I personally find this representation not so clear from the visual point of view. We can do better. So let’s bring out test_data and the calculated hdb_cluster together:

df = pd.DataFrame(test_data)
df.columns = ['Value_1', 'Value_2']
df.head()

labels = clusterer.labels_
hdb_cluster = pd.DataFrame(labels)  
df = pd.concat([df, hdb_cluster], axis=1)
df.columns = ['Value_1', 'Value_2', 'hdb_cluster']
df.head()

plt.scatter(df['Value_1'], df['Value_2'], c=labels, s=40, cmap='viridis')

Now it is clearly shown.

5.3 Predictions with HDBSCAN

Similar to the visualization of the individual steps regarding the functioning of HDBSCAN, the prediction_data parameter must be set to True so that we can use the model to make predictions for new data. In the following I set this parameter accodingly and also fit the model on our test_data.

clusterer = hdbscan.HDBSCAN(min_cluster_size=5, prediction_data=True).fit(test_data)

After this step I create some new data points:

df_new = pd.DataFrame({'Col1': [0, 1.5],
                   'Col2': [1.5, 1]})
df_new

If you have a single point be sure to wrap it in a list.

test_points = np.array(df_new)
test_points

With the approximate_predict function we’ll get the labels for our new data.

test_labels, strengths = hdbscan.approximate_predict(clusterer, test_points)
test_labels

We also add these predictions to the dataframe (df_new).

hdb2_cluster = pd.DataFrame(test_labels)  
df_new = pd.concat([df_new, hdb2_cluster], axis=1)
df_new.columns = ['Value_1', 'Value_2', 'hdb_cluster']
df_new.head()

Now let’s connect the original dataframe with the new dataframe:

data_frames = [df, df_new]

df_final = pd.concat(data_frames)
df_final.tail()

In the above overview I showed the last 5 rows of the final dataframe.

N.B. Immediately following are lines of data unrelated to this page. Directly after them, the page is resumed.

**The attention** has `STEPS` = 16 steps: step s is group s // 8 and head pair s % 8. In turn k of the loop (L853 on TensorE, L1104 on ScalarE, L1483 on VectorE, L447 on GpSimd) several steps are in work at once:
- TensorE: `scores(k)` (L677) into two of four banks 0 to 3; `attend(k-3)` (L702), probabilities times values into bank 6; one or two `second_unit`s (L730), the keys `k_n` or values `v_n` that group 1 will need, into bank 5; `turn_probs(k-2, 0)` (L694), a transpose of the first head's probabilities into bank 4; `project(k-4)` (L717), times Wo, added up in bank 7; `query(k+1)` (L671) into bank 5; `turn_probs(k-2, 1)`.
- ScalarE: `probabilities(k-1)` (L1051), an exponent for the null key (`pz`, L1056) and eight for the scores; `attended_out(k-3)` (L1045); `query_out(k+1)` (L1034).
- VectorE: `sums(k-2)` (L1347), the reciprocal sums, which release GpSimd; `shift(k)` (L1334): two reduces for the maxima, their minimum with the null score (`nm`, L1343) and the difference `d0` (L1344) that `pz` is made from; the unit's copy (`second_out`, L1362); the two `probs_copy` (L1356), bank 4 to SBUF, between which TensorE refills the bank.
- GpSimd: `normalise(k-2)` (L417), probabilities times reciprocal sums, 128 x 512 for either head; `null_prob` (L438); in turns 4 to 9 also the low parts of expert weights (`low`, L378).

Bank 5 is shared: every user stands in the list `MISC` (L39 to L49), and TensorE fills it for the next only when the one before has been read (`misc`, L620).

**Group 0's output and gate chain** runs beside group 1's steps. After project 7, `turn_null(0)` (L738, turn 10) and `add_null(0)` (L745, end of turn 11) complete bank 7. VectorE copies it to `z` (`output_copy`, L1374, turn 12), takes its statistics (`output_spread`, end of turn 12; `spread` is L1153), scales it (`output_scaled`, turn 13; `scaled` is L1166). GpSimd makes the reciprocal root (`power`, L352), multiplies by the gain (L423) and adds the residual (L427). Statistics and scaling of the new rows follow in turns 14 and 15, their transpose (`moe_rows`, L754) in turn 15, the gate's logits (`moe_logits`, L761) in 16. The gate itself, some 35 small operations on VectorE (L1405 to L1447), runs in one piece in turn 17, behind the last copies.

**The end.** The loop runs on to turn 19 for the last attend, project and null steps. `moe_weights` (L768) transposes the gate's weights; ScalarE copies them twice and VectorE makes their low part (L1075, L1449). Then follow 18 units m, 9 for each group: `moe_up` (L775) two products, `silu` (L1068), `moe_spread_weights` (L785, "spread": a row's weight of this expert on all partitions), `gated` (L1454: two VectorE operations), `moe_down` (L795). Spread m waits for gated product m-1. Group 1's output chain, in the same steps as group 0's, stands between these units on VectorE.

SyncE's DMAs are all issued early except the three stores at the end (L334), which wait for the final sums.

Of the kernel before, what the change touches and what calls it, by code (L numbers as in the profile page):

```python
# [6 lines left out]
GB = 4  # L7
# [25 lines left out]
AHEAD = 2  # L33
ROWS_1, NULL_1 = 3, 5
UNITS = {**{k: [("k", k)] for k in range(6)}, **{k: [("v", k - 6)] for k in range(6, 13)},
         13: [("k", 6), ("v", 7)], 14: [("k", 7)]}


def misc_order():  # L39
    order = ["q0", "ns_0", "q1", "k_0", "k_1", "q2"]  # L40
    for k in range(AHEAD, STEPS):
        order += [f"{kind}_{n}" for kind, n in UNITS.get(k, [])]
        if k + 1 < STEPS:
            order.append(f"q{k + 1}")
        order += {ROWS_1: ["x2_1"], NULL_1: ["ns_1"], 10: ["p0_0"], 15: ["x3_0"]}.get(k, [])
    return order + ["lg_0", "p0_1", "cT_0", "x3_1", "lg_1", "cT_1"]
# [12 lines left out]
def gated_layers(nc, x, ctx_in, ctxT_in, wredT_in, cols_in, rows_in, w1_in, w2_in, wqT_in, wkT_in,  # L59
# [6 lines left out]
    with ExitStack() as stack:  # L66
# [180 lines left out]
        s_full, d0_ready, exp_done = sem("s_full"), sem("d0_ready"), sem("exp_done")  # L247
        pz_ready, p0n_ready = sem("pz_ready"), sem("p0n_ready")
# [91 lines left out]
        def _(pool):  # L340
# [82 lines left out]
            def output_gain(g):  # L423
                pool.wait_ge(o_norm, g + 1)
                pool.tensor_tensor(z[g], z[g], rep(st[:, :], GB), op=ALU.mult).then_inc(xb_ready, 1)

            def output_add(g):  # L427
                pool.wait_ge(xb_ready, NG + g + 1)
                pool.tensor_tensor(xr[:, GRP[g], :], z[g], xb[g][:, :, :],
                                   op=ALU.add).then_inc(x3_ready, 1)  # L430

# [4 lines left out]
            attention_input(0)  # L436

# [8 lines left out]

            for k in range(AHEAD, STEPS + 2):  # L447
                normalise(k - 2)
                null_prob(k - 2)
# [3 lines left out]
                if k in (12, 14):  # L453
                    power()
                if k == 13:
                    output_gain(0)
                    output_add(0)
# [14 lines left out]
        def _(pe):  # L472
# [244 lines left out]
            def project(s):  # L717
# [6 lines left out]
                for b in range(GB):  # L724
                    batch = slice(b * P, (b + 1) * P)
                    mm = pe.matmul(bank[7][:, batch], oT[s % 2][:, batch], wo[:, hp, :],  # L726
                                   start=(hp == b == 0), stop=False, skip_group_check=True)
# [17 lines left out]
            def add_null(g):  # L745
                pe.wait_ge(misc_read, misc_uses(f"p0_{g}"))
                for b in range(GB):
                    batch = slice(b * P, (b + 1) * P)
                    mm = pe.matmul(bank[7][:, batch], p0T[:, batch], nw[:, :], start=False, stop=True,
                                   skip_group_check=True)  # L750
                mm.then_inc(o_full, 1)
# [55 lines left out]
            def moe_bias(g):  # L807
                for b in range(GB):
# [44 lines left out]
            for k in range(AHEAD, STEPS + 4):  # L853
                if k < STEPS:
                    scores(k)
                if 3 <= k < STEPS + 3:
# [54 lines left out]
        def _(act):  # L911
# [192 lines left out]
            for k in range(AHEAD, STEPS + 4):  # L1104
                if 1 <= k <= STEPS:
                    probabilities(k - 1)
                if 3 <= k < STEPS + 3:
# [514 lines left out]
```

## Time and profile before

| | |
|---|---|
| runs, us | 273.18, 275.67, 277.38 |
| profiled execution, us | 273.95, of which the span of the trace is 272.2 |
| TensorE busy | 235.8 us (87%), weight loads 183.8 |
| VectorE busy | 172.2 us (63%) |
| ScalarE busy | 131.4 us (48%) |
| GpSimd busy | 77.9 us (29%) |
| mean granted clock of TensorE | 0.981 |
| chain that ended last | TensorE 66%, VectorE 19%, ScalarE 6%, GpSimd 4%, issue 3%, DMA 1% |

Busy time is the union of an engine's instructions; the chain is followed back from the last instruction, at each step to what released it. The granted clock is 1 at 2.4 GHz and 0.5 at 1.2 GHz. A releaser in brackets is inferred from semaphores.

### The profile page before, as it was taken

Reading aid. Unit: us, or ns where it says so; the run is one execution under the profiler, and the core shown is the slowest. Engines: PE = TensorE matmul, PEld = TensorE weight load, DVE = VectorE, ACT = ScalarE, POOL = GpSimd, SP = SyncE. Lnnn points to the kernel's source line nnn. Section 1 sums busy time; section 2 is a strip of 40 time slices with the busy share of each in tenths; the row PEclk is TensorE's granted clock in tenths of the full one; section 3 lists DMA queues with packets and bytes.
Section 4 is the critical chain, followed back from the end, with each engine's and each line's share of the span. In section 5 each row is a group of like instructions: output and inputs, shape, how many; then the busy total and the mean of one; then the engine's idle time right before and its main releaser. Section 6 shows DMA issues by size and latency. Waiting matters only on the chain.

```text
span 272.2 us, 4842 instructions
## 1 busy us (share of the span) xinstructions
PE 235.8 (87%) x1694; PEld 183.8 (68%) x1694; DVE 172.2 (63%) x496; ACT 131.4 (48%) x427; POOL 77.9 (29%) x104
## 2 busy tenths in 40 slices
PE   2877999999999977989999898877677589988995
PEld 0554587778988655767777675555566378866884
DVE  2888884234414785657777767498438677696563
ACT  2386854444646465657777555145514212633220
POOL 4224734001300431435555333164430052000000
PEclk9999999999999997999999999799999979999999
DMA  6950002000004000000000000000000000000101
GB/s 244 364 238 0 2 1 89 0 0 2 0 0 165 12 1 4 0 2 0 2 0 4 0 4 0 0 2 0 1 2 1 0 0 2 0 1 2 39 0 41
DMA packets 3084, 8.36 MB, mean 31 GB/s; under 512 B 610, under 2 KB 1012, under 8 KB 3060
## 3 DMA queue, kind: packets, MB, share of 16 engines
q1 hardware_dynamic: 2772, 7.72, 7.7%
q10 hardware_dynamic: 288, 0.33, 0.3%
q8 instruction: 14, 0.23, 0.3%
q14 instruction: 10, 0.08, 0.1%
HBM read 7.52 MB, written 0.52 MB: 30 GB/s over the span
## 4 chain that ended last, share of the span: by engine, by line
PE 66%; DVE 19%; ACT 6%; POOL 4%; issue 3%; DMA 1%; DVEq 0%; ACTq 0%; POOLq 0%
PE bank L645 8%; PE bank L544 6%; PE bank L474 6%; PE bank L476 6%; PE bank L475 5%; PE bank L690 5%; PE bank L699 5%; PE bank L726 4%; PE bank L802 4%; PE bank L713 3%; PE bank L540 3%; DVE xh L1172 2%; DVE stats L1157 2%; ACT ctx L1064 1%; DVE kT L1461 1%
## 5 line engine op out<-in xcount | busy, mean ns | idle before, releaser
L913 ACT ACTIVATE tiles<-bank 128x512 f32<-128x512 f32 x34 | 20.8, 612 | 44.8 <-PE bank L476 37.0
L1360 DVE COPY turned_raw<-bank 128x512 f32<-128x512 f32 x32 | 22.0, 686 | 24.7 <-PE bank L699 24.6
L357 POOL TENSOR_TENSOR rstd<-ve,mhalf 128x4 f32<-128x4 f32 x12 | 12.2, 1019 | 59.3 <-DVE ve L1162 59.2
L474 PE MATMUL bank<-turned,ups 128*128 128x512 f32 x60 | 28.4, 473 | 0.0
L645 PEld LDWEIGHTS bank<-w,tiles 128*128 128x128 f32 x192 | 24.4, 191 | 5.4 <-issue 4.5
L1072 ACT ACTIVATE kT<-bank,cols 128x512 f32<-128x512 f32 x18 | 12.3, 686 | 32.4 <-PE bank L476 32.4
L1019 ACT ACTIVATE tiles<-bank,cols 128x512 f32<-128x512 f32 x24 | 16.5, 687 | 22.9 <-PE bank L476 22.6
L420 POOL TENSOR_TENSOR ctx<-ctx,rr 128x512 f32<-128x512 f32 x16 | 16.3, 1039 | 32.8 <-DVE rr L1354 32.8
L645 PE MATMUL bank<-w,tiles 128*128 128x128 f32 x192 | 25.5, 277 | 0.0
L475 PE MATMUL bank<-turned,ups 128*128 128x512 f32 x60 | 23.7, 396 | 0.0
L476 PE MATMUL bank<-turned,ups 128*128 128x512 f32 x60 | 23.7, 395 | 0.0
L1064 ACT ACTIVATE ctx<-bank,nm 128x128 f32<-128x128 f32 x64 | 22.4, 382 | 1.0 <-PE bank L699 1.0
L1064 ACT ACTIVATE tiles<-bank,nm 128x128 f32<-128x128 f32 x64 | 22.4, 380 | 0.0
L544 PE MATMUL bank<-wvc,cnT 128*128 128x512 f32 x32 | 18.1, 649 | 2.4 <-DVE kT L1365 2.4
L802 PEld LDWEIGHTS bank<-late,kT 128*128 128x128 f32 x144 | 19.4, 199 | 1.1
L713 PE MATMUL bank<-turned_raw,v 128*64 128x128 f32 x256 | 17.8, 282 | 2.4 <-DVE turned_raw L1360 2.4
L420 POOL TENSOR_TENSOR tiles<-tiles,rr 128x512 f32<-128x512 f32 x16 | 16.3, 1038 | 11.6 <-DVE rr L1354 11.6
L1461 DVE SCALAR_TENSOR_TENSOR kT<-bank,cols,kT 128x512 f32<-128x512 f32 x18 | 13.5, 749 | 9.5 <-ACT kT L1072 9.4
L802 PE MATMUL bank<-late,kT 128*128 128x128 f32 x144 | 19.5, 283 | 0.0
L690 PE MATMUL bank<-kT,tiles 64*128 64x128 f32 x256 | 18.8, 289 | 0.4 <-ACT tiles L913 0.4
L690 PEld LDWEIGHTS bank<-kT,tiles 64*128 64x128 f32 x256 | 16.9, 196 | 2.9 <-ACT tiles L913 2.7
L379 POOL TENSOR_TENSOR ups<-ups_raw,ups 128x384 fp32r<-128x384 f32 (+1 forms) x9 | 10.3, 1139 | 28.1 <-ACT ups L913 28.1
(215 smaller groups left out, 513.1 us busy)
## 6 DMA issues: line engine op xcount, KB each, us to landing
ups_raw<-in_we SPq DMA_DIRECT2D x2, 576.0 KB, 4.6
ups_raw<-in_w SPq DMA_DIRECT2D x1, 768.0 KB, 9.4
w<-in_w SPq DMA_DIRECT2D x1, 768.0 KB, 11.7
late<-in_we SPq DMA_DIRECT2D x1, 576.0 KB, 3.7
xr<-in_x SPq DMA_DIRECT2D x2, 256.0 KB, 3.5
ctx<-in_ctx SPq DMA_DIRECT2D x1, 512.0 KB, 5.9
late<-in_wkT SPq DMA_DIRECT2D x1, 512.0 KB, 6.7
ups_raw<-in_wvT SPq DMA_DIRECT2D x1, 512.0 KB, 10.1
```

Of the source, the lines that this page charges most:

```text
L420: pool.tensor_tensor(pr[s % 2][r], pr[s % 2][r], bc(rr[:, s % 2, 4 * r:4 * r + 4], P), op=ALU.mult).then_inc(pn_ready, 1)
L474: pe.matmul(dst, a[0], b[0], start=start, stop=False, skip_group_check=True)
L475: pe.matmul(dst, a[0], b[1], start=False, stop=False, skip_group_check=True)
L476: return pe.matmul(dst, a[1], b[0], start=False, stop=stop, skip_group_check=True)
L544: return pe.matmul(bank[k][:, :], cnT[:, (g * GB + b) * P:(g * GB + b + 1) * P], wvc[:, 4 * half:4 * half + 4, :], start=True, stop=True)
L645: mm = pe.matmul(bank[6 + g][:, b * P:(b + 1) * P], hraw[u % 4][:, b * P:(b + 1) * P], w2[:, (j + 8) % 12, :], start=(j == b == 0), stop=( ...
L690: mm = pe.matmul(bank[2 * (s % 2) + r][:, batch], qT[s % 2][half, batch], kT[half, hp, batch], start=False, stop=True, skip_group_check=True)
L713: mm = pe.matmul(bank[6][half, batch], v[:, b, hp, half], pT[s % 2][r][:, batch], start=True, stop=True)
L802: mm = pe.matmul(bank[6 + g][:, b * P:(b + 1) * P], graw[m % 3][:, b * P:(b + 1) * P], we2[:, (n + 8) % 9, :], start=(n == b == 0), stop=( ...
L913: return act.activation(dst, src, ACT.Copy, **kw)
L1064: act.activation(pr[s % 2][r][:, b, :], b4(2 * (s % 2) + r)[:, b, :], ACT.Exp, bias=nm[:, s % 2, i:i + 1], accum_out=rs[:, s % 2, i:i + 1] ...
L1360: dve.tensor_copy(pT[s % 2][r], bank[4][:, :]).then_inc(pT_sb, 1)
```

As we can see, the two additional points were listed along with their assigned cluster. Let’s take a look at how many clusters have been identified.

df_final['hdb_cluster'].value_counts()

3 clusters were identified. Remember that a point was labeled -1. This is not a separate cluster but a noisy point.

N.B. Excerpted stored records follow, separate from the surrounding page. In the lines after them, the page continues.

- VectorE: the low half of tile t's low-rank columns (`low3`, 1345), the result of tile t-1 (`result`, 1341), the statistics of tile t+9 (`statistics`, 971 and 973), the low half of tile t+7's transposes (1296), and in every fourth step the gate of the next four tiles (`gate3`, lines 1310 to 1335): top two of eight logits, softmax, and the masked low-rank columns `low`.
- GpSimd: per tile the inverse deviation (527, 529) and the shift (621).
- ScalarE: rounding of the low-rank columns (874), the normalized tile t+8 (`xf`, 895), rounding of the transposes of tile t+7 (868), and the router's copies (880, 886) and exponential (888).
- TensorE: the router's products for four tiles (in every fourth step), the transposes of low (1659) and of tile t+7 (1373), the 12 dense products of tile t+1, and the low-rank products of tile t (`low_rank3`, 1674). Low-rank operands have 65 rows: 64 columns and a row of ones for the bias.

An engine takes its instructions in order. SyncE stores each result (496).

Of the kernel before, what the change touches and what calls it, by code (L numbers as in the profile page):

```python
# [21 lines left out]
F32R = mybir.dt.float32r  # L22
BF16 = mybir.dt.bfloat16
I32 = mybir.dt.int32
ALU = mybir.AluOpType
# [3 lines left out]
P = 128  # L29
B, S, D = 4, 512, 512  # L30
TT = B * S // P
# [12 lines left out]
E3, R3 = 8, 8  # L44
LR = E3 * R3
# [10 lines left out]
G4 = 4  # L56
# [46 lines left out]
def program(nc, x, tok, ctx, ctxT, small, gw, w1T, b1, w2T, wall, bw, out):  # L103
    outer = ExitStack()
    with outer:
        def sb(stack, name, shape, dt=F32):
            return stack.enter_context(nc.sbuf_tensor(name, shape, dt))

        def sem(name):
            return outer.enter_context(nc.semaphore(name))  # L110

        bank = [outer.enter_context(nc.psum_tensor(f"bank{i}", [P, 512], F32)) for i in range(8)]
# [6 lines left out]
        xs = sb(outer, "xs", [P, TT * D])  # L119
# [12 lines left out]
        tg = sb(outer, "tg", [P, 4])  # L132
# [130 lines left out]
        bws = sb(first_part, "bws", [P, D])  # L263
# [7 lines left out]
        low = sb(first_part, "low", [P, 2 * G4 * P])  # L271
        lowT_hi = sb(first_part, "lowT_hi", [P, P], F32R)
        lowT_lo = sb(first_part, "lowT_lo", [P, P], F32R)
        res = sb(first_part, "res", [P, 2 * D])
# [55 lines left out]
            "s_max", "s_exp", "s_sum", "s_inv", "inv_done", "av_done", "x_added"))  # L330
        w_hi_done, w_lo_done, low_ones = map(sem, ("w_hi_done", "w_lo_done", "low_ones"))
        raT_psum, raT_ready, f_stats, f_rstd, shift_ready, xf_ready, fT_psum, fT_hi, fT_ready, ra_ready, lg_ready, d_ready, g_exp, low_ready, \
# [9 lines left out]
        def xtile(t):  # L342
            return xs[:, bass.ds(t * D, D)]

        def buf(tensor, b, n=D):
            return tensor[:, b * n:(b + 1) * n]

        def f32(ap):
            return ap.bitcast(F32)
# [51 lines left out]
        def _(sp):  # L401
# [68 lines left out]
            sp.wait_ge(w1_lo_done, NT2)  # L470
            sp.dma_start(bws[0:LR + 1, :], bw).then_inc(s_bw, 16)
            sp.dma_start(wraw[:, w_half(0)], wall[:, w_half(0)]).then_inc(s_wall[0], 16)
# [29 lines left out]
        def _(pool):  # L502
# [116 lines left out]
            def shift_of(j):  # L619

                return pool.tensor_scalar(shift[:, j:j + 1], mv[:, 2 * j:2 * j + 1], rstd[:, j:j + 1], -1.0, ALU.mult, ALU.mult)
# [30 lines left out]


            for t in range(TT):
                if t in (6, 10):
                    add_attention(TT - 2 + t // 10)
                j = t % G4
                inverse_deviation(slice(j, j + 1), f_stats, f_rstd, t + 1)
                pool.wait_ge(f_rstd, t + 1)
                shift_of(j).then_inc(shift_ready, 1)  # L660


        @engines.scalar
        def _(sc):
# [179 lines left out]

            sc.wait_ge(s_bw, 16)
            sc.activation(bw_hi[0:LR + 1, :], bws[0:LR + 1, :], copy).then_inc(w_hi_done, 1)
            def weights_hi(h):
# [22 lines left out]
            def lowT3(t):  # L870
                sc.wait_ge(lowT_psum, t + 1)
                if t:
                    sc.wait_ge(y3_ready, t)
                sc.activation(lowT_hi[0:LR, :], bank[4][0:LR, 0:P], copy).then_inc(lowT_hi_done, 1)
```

Now we age going to visualize the final dataframe and pay attention to the two new points.

plt.scatter(df_final['Value_1'], df_final['Value_2'], c=df_final['hdb_cluster'], s=40, cmap='viridis')

You can see very nicely that the first point (0, 1.5) was assigned to the yellow cluster and the second point (1.5, 1) is shown as an outlier. In the diagram below, I have shown the exact location using red and green lines.

plt.scatter(df_final['Value_1'], df_final['Value_2'], c=df_final['hdb_cluster'], s=40, cmap='viridis')

plt.axhline(y=1, color='r', linestyle='--')
plt.axvline(x=1.5, color='r', linestyle='--')

plt.axhline(y=1.5, color='g', linestyle='--')
plt.axvline(x=0, color='g', linestyle='--')

6 Conclustion

Like the DBSCAN algorithm, the HDBSCAN algorithm is a density-based unsupervised machine learning algorithm and can be viewed as an extension of this. It may seem somewhat complicated – there are a fair number of moving parts to the algorithm – but ultimately each part is actually very straightforward and can be optimized well.